The problem is that stage one requires spending a lot of money for a long time — paying for Orbs, paying operators, incentivizing people to enroll — before stage two brings in meaningful income. And stage two needs enough companies and apps to want to use World ID, which requires enough enrolled users, which circles back to needing more spending in stage one. This is a familiar "chicken-and-egg" problem in network businesses, but it is especially acute here. Unlike a cloud service or a marketing campaign, you cannot reduce the cost per person simply by working more efficiently — the hardware and the physical act of scanning someone's iris impose real, unavoidable costs on every enrollment.

Sam Altman's role as both OpenAI CEO and Tools for Humanity chairman gave the project high visibility and, presumably, helped attract investment. But publicity does not fix broken economics, and the layoffs suggest the team internally acknowledges that the current spending level is not sustainable on its current path.

What Happens Next Is Still Uncertain

Nothing in the available reporting suggests that Tools for Humanity is shutting down Worldcoin entirely. At this stage of the market cycle, layoffs at a hardware-and-crypto venture are typically a reset — the company is trying to reduce its monthly spending to buy more time while figuring out whether it needs a fundamentally different way to make money or whether it has grown to a scale where it can start generating real revenue without spending as aggressively.

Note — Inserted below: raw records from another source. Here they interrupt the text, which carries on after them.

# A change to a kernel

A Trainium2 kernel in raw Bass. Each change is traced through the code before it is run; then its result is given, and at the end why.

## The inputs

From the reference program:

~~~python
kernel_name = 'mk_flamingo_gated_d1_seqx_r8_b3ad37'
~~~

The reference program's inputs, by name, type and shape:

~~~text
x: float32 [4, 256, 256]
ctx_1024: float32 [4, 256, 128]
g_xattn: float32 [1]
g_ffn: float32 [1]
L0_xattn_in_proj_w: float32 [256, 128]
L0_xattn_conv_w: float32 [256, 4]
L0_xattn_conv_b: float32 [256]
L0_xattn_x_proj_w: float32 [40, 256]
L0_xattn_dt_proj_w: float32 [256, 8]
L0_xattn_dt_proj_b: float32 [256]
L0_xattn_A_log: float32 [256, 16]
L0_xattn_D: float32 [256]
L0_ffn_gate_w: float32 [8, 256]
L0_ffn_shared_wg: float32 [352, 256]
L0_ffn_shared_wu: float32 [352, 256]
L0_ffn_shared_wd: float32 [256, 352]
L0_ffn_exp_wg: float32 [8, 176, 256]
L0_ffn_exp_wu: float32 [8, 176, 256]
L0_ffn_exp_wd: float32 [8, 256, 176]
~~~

The bigger, longer-term question is whether World ID's core promise — a privacy-preserving, hardware-based proof that you are a unique human — will matter in a world where AI systems can now generate convincing fake identities, and where the industry has not yet agreed on a standard solution for detecting them. If that promise holds up and if the company can somehow make the Orb cheaper to operate or design lighter ways to verify users, there is a workable path forward. If regulators keep blocking operations in key markets and the revenue model stays theoretical, the layoffs are unlikely to be the last painful decision the company has to make.

The iris-scanning Orb was always a bold gamble: that the right answer to AI-driven identity fraud was a physical device, rooted in cryptography, deployed at global scale to ordinary people. Whether that bet works out remains genuinely unclear.